Now in its 16th year, this three-day long event typically gets underway on Friday night in June with a combination block party / gallery walk. But then – come Saturday morning – Main Street in Brattleboro is lined with thousands of bovine fans.

Photo by Jim Hill

They’ve staked out primo viewing spots and set up camp chairs hours ahead of time. Just so these folks can then have a front row seat as this year’s crop of calves (which all come from local farms & 4-H clubs) are paraded through the streets.

Photo by Jim Hill

Viewed from curbside, Strolling of the Heifers is kind of this weird melding of a sincere small town celebration and Pasadena’s Doo Dah Parade. Meaning that – for every entry that actually acknowledged this year’s theme (i.e. “Dance to the Moosic”) — …

Photo by Jim Hill

… there was something completely random, like this parade’s synchronized shopping cart unit.

Photo by Jim Hill

And for every piece of authentic Americana (EX: That collection of antique John Deere tractors that came chugging through the city) …

Photo by Jim Hill

… there was something silly.
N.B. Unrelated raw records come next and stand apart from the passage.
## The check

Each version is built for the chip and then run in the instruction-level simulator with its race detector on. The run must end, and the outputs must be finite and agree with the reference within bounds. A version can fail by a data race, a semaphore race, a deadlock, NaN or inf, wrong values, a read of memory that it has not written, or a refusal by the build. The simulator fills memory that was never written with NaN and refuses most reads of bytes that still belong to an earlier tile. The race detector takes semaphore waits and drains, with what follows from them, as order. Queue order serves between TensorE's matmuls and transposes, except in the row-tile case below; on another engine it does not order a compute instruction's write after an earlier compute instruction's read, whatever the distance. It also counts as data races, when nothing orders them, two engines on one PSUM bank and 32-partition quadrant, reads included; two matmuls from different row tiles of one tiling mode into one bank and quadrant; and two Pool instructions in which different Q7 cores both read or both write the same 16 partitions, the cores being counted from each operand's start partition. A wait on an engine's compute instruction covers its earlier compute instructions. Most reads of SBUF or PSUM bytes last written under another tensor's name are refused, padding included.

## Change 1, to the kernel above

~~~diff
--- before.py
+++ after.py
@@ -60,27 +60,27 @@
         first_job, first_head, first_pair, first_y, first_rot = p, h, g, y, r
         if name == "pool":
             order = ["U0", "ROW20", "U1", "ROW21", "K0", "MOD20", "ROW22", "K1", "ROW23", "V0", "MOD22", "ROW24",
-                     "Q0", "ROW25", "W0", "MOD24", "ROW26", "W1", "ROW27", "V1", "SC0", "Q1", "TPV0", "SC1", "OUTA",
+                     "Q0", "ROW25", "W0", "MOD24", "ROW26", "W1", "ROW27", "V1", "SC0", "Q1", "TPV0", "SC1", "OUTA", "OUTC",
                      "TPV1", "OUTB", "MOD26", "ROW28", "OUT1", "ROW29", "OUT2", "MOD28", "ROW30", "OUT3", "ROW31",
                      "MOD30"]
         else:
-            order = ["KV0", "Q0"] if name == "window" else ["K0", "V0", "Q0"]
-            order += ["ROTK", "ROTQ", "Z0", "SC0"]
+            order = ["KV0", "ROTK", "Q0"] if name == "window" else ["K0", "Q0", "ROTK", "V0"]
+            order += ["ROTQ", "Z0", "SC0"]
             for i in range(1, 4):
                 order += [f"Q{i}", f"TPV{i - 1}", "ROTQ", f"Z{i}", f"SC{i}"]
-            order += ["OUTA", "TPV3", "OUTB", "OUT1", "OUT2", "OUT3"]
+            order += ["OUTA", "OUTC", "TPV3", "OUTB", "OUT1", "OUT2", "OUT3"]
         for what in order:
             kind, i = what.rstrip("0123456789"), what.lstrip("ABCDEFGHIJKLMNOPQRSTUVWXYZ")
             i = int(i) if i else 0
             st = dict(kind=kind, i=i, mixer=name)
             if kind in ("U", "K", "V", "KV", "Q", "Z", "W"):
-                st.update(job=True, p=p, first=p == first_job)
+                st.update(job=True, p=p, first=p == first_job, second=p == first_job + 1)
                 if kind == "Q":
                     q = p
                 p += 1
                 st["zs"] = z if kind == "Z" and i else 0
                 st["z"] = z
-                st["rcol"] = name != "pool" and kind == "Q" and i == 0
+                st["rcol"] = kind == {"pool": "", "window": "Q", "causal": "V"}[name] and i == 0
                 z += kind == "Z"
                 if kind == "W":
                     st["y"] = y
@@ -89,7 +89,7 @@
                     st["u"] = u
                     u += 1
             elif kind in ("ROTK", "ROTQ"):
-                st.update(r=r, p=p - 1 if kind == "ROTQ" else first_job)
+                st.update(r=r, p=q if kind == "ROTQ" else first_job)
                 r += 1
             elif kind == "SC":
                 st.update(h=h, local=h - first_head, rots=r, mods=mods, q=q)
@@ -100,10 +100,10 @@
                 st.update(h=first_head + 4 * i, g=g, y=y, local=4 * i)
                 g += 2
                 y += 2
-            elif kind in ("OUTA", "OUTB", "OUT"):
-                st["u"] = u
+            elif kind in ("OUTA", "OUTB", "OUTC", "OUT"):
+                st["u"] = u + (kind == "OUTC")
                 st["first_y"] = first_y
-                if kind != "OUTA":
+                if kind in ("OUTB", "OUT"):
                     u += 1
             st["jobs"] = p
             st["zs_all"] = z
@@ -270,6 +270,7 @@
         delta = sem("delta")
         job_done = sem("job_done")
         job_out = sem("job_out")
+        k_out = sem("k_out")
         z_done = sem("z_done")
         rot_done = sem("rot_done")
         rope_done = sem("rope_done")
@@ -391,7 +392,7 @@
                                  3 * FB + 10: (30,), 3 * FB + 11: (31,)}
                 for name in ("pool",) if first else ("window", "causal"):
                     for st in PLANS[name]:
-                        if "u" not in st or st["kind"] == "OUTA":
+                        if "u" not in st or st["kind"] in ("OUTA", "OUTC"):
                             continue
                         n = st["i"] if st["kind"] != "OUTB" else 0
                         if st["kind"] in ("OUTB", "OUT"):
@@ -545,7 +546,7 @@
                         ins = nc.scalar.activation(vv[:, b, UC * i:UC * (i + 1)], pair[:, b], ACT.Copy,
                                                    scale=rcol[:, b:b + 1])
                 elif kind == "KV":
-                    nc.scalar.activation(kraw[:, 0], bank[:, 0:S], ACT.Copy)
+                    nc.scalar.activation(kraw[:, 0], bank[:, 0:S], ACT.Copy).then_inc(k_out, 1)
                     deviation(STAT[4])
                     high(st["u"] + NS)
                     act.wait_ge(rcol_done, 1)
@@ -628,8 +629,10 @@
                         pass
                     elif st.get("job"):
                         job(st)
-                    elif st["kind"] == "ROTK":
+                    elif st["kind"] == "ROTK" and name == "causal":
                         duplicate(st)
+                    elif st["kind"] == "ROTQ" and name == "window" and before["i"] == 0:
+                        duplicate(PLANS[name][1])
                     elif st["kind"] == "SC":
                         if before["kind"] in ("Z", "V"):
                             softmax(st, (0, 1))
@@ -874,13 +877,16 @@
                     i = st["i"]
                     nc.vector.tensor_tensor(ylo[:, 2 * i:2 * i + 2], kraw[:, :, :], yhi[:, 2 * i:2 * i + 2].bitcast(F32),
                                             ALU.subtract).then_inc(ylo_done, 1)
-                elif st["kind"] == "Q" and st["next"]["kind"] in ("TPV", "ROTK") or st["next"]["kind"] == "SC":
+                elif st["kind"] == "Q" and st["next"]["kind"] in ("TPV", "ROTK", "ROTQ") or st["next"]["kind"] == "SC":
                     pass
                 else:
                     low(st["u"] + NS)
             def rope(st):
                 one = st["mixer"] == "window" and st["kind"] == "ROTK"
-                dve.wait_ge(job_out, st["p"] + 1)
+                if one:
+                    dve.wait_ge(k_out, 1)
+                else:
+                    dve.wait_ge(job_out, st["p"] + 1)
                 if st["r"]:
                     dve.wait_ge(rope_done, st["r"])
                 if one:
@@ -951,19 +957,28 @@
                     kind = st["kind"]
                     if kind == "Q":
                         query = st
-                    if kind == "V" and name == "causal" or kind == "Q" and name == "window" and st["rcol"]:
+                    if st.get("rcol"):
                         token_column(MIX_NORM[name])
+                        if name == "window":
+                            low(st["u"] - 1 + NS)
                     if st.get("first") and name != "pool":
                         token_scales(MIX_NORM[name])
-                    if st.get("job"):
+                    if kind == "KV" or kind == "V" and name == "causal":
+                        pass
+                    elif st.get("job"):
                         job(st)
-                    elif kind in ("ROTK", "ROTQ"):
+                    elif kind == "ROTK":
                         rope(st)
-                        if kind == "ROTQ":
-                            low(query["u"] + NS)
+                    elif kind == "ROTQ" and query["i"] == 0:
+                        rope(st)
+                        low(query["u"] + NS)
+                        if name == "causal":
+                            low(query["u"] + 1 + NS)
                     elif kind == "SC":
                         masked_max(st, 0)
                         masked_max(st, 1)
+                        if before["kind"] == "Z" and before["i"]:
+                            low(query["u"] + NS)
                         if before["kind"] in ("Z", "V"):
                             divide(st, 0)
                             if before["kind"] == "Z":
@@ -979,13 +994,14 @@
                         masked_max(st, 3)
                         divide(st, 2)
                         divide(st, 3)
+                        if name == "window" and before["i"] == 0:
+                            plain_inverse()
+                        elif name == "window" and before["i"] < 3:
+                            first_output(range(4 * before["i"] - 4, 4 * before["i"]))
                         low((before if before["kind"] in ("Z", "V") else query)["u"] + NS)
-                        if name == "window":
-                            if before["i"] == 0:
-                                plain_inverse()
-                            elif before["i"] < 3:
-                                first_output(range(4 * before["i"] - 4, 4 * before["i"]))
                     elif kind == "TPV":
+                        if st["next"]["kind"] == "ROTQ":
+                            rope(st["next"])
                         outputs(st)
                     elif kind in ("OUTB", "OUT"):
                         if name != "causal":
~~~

Like – say – a woman dressed as a Holstein pushing a baby stroller through the streets. And riding in that stroller was a pig dressed in a tutu.

Photo by Jim Hill

And given that this event was being staged in the Green Mountain State & all … Well, does it really surprise you to learn that — among the groups that marched in this year’s Strolling of the Heifers – was a group of eco-friendly folks who, with their  chants of “We’re Number One !,” tried to persuade people along the parade route not to flush the toilet after they pee. Because – as it turns out – urine can be turned into fertilizer.

Photo by Jim Hill

And speaking of fertilizer … At the tail end of the parade, there was a group of dedicated volunteers who were dealing with what came out of the tail end of all those cows.

Photo by Jim Hill

This year’s Strolling of the Heifers concluded at the Brattleboro town common. Where event attendees could then get a closer look at some of the featured units in this year’s parade…

Photo by Jim Hill

… or perhaps even pet a few of the participants.

Photo by Jim Hill

But as for the 90+ calves who took part in the 2017 edition of Strolling of the Heifers, once they reached the town common, it was now time for a nosh or a nap.

Photo by Jim Hill

Elsewhere on the common, keeping with this year’s “Dance to the Moosic” theme, various musical groups performed in & around the gazebo throughout the afternoon.

Photo by Jim Hill

While just across the way – keeping with Brattleboro’s tradition of showcasing the various artisans who live & work in the local community – some pretty funky pieces were on display at the Slow Living Exposition.

Photo by Jim Hill

All in all, attending Strolling of the Heifers is a somewhat surreal but still very pleasant way to spend a summer’s day in Vermont. And that’s no bull.

Photo by Jim Hill

Well, that could be a bull. To be honest, what with the wig & all, it’s kind of hard to tell. 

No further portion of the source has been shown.